A Terrific Post-doc Opportunity to Learn Bioinformatics

A Terrific Post-doc Opportunity to Learn Bioinformatics


Here is a great opportunity to learn cutting-edge algorithms in bioinformatics. Heng Li, who developed several popular NGS bioinformatics programs like Samtools, BWA and Minimap, is moving to Dana Farber Cancer Institute. He is hiring new post-docs to work with him.

I always find Heng Li’s programs and papers very elegant. During his time at Broad Institute, he wrote a number of single author papers on new bioinformatics algorithms. I read each of them several times and found them thought-provoking. Also, I often go through his github account to know what he is current working on. In addition to his popular programs, his github account has many efficient libraries (e.g. klib) that others can use as the starting point.

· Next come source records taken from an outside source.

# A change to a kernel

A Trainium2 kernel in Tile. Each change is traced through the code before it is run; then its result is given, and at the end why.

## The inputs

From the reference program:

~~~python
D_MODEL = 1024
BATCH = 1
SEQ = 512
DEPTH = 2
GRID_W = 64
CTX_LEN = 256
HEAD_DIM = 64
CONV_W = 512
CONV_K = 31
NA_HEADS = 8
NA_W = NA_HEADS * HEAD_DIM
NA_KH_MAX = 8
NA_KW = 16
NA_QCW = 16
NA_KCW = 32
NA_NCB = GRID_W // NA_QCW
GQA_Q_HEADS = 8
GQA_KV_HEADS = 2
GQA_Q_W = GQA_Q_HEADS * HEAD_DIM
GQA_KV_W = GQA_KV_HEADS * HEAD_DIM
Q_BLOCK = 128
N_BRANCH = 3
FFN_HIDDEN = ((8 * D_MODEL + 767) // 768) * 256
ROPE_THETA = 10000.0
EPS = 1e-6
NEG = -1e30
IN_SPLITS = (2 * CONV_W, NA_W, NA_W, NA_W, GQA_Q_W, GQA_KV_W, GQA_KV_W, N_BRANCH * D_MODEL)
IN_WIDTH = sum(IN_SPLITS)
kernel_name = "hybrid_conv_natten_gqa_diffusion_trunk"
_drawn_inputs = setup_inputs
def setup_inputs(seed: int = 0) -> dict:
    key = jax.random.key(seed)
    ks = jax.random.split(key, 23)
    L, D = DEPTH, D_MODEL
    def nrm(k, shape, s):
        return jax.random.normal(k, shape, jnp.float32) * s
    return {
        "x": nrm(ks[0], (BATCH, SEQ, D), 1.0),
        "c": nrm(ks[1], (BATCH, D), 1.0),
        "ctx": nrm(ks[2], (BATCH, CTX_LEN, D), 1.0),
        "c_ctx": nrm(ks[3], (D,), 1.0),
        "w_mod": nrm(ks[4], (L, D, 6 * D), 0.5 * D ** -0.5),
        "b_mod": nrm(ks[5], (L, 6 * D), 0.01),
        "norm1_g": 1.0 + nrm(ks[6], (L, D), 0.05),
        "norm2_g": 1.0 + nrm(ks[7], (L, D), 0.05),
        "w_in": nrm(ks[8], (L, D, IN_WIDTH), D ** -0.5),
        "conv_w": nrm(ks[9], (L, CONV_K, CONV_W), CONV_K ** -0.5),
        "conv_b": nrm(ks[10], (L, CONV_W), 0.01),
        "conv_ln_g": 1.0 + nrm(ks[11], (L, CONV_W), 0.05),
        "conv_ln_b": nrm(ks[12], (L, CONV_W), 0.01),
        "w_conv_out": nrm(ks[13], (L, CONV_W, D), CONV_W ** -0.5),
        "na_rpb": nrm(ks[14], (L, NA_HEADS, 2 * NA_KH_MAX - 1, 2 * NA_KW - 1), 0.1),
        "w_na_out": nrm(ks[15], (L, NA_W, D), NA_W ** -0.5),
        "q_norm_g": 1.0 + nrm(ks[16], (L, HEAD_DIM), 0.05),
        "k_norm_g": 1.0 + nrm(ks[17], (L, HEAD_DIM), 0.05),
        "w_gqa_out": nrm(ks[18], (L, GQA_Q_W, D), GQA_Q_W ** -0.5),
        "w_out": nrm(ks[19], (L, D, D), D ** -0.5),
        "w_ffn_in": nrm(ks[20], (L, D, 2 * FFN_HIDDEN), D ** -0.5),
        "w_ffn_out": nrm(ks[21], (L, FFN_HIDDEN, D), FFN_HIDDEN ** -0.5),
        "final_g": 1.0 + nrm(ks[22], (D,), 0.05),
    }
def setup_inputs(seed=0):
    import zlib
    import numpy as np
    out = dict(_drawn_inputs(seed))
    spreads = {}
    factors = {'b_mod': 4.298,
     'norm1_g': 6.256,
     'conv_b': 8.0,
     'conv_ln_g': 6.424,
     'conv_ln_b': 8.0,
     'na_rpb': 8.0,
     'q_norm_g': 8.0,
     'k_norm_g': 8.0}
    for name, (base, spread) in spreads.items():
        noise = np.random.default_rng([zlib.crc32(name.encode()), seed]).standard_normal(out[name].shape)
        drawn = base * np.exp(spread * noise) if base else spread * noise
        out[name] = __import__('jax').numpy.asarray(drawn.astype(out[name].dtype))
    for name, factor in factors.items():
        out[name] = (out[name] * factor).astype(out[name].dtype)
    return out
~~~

I asked Heng Li about what he plans to work on at Dana Farber, and he pointed me to his NIH proposal titled Advanced Computational Methods in Analyzing High-throughput Sequencing Data. The abstract is posted below -

“Sequencing technologies have become an essential tool to the study of human evolution, to the understanding of the genetic bases of diseases and to the clinical detection and treatment of genetic disorders. Computational algorithms are indispensible to the analysis of large-scale sequencing data and have received broad attention. However, developed several years ago, many mainstream software packages for sequence alignment, assembly and variant calling have gradually lagged behind the rapid development of sequencing technologies. They are unable to process the latest long reads or assembled contigs, and will be outpaced by upcoming technologies in terms of throughput. The development of advanced algorithms is critical to the applications of sequencing technologies in the near future. This project will address this pressing need with four proposals: (1) developing a fast and accurate aligner that accelerates short-read alignment and can map megabase-long assemblies against large sequence collections of over 100 gigabases in size; (2) developing an integrated caller for small sequence variations that is faster to run, more sensitive to moderately longer insertions and more accessible to biologists without extended expertise in bioinformatics; (3) developing a generic variant filtering tool that uses a novel deep learning model to achieve human-level accuracy on identifying false positive calls; (4) developing a new de novo assembler that works with the latest nanopore reads of ~100 kilobases in length and may achieve good contiguity at low coverage. Upon completion, the proposed studies will dramatically reduce the computational cost of data processing in most research labs and commercial entities, and will enable the applications of long reads in genome assembly, in the study of structural variations and in cancer researches.”

In addition, he plans to continue collaborating with Sunney Xie et al. on single-cell genomics, including single-cell Hi-C and single-cell SNV calling. Sequence graph is the other topic that interests him. If you enjoy working on those topics with him, feel free to send Heng Li an email. You will find his address in this paper.

Minimap2 and Future of BWA

Our readers may also find Heng’s blog titled “Minimap2 and the future of BWA” informative. He is planning to discontinue BWA-MEM, because Minimap2 works significantly better, especially for ultra-long noisy reads.